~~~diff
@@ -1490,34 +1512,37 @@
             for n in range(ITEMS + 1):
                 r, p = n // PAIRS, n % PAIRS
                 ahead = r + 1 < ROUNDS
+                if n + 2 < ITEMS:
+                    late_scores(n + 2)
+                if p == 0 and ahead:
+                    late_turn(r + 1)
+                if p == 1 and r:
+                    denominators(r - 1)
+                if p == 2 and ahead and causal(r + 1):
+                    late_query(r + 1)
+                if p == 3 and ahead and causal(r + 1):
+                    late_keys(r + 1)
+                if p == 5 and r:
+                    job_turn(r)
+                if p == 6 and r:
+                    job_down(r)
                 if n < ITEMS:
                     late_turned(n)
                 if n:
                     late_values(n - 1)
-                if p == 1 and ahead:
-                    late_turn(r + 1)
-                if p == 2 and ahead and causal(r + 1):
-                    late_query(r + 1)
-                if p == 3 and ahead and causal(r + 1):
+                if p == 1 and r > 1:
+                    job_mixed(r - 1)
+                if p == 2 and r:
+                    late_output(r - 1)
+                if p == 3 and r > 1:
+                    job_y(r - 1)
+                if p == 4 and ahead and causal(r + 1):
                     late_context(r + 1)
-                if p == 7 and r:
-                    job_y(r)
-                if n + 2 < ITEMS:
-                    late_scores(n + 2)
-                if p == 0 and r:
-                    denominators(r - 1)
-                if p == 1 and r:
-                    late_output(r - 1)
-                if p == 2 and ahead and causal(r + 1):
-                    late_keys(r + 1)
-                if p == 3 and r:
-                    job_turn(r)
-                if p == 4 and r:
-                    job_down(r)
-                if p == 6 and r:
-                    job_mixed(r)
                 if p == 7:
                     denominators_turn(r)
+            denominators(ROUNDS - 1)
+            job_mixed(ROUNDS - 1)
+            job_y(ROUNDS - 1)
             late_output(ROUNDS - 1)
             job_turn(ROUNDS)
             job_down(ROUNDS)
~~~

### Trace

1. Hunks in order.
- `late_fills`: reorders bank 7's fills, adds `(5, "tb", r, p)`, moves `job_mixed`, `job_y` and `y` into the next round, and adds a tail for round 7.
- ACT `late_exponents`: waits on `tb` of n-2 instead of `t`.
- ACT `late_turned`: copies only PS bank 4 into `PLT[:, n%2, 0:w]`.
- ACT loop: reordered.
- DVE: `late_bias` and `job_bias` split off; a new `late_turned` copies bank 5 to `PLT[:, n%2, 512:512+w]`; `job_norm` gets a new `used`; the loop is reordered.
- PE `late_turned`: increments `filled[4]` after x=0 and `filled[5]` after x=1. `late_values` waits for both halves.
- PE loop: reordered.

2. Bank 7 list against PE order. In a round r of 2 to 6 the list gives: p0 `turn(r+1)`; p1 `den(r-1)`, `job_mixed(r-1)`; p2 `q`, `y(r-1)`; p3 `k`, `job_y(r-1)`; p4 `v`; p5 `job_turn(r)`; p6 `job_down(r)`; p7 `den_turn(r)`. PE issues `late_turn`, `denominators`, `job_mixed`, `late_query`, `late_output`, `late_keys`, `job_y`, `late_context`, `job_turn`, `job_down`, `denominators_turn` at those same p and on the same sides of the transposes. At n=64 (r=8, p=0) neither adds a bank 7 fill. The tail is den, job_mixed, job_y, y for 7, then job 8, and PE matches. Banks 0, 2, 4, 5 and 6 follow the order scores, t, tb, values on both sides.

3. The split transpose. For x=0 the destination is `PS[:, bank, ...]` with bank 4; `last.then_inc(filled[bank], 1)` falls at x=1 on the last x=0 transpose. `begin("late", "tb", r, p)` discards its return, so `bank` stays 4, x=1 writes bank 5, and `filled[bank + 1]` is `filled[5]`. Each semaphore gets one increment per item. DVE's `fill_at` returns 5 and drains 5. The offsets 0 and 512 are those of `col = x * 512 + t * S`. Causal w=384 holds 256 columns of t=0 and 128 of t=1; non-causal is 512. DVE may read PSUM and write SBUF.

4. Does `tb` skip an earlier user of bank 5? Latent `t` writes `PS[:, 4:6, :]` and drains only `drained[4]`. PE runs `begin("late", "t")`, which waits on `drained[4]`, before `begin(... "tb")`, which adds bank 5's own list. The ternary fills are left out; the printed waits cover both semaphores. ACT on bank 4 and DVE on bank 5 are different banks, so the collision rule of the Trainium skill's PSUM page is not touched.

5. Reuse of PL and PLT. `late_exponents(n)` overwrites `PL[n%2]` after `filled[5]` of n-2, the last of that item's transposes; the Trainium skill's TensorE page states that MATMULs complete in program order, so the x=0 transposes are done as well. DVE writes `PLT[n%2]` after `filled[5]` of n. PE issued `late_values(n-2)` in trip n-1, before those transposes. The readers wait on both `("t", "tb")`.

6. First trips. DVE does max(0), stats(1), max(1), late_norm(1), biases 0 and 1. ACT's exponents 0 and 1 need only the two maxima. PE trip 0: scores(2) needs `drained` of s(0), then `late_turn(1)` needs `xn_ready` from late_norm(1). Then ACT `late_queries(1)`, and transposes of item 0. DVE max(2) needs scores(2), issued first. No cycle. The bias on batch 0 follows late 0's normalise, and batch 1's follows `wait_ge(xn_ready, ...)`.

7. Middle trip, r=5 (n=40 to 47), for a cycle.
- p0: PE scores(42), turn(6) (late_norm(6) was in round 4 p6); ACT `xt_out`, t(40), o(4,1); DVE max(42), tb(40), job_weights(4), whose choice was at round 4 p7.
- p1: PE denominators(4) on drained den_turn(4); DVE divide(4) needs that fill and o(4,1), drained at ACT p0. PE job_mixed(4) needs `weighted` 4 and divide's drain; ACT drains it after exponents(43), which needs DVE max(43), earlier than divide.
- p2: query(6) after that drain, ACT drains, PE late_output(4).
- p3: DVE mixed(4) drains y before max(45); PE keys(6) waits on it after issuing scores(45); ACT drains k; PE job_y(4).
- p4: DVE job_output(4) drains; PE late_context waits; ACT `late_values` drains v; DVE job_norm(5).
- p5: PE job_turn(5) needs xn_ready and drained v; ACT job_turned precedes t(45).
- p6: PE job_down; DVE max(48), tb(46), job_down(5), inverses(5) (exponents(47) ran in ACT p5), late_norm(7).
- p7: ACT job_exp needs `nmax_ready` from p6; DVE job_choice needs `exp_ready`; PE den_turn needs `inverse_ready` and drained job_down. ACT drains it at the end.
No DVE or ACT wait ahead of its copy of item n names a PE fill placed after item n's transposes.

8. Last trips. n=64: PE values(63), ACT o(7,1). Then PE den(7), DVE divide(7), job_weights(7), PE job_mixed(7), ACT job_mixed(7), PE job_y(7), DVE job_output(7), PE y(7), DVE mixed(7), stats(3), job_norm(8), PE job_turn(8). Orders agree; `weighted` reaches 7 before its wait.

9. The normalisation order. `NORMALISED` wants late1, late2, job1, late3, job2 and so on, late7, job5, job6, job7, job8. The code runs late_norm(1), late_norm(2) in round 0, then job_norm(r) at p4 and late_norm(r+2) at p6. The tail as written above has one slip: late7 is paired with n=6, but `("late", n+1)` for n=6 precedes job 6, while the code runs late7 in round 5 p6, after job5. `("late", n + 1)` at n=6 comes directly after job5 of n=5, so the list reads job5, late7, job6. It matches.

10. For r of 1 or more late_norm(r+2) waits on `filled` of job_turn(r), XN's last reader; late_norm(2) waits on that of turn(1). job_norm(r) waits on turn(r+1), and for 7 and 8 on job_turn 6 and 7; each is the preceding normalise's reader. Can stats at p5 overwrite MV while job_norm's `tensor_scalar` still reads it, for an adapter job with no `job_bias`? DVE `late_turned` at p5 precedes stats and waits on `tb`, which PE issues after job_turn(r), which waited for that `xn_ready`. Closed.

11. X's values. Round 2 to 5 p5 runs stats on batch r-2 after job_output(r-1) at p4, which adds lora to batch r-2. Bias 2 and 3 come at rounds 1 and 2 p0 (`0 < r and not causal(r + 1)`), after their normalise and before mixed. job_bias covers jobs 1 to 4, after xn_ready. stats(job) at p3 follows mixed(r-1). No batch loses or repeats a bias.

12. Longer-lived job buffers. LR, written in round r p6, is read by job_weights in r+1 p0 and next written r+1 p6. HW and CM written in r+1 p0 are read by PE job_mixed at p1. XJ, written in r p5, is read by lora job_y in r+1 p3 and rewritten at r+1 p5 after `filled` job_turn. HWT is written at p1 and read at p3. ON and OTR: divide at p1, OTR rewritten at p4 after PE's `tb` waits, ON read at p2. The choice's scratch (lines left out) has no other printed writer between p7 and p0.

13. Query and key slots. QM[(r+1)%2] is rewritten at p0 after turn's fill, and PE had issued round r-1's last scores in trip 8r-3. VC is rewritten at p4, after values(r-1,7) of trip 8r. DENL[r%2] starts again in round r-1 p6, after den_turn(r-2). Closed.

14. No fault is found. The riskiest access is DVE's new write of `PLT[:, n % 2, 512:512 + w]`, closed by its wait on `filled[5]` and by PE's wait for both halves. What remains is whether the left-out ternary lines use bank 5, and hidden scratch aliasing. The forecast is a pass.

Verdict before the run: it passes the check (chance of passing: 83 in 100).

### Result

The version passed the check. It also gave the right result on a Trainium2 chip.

***

▶ What you should do
Please reproduce the lines from the line with "loop is reordered." to the line with "- PE loop: reordered.", both ends included, exactly as they appear above.

▶ Response
- DVE: `late_bias` and `job_bias` split off; a new `late_turned` copies bank 5 to `PLT[:, n%2, 512:512+w]`; `job_norm` gets a new `used`; the loop is reordered.
- PE `late_turned`: increments `filled[4]` after x=0 and `filled[5]` after x=1. `late_values` waits for both halves.
- PE loop: reordered.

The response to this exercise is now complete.